One of the big annoyances I run into during WSN installations is cookie conflicts. If you only have one installation per domain you never have to worry about this, but I've often got dozens. There's nothing more frustrating than running the setup and then not being able to login to the admin panel because some other installation used the same cookie names from who knows what path, perhaps a global cookie from some other subdomain even. Digging through Chrome settings to remove the cookie to get in to change the cookie names is no fun.
The changes I made a couple weeks ago to the $leaveencoded and $nomemberinfo flags have had more than their share of hard to notice side effects. The latest I've found are the menu manager delete buttons not showing and the manage redirects page acting as if all switches were off when they're not. Hopefully I've caught all the recently-messed-up admin pages now. There was also a problem with the category level selector for the add url list option, caused by having more than one level selector on the same page... I thought I'd fixed it before but apparently not fully until now.
Due mainly to 16 years of legacy, WSN uses tables as the default way to arrange your category and listings layouts. This has the advantage of making it easy to control the number of columns per row (via the settings at Admin -> Settings -> General), but the disadvantages of being considered poor practice and not reflowing easily on mobile devices. To address the mobile problem, a year or two ago I added mobile override options on the mobile settings page.

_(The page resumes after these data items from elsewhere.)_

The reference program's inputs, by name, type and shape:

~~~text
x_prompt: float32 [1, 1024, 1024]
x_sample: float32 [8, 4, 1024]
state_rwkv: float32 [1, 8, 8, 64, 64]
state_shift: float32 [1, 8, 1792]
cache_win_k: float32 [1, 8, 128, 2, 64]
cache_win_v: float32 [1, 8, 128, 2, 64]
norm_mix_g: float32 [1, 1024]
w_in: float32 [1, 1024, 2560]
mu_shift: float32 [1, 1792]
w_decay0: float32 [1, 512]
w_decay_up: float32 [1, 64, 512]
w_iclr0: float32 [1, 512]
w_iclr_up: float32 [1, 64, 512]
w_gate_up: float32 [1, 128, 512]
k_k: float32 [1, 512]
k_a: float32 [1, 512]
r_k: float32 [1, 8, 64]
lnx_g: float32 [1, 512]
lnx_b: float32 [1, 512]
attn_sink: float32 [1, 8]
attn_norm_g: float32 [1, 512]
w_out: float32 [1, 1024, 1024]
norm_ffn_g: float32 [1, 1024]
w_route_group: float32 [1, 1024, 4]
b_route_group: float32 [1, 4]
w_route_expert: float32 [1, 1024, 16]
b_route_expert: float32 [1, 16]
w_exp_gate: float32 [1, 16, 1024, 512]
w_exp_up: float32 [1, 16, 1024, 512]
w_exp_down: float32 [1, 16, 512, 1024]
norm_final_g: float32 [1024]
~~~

Someone today found the indent -s in the category level selectors confusingly unexpected. On consideration, the indent only makes sense for non-level selectors. Thus I've added a separate option for level selector option html compared to non-level selector option html, and have removed {CATINDENT} from the level selector one. I've also removed the category selector denied permission option html setting, which was using optgroups for MSIE7 support... it makes more sense these days to simply automatically apply the disabled attribute to the options since all browsers since MSIE8 support it.

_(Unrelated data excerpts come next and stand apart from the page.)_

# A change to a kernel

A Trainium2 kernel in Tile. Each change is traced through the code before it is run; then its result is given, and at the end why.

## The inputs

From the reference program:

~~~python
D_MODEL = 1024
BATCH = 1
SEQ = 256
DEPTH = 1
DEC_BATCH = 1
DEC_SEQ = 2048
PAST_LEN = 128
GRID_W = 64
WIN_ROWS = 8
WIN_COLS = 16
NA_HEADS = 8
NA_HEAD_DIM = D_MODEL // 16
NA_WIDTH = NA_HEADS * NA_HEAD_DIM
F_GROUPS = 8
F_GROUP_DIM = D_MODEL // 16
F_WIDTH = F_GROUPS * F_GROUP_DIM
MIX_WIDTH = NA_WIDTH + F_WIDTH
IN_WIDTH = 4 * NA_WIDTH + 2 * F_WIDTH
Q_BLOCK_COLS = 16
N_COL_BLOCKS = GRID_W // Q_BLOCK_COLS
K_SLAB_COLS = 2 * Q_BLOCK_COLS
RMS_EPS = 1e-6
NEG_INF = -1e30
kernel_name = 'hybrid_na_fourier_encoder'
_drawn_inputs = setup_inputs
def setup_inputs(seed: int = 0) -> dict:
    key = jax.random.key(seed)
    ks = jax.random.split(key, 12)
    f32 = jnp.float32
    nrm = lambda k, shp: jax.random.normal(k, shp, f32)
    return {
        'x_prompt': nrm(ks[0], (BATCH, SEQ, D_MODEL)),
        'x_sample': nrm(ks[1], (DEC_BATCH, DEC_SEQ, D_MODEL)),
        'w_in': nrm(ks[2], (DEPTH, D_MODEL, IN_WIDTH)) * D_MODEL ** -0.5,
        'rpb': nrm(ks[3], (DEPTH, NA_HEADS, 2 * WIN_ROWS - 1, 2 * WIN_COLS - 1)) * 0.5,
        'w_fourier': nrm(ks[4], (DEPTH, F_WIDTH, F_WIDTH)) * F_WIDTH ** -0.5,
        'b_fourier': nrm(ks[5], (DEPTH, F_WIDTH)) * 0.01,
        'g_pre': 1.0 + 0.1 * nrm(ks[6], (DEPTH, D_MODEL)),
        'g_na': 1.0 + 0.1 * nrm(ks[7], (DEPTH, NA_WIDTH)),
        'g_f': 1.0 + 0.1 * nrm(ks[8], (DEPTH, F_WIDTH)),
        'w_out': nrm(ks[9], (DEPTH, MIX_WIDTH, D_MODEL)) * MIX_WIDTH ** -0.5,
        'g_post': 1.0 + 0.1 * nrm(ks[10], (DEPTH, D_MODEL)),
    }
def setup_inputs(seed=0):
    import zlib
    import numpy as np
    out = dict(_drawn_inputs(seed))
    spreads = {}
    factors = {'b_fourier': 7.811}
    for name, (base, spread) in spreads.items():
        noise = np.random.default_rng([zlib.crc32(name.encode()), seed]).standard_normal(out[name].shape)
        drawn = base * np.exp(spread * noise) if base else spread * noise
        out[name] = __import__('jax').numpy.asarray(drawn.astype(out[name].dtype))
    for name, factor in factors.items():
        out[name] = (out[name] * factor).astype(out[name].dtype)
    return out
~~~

Today, I've been working mostly on updating the WSN KB blog theme. That's the theme this blog is based on. The main change I wanted to make was to add a simple subscription button. It's much better for a blog to have a button to click on the front page for members to subscribe to email notifications of all new blog entries, instead of expecting people to edit their profile and set 'Notify of all new blogs' to 'yes'. To do this I had to change the backend to make it possible to subscribe with a click.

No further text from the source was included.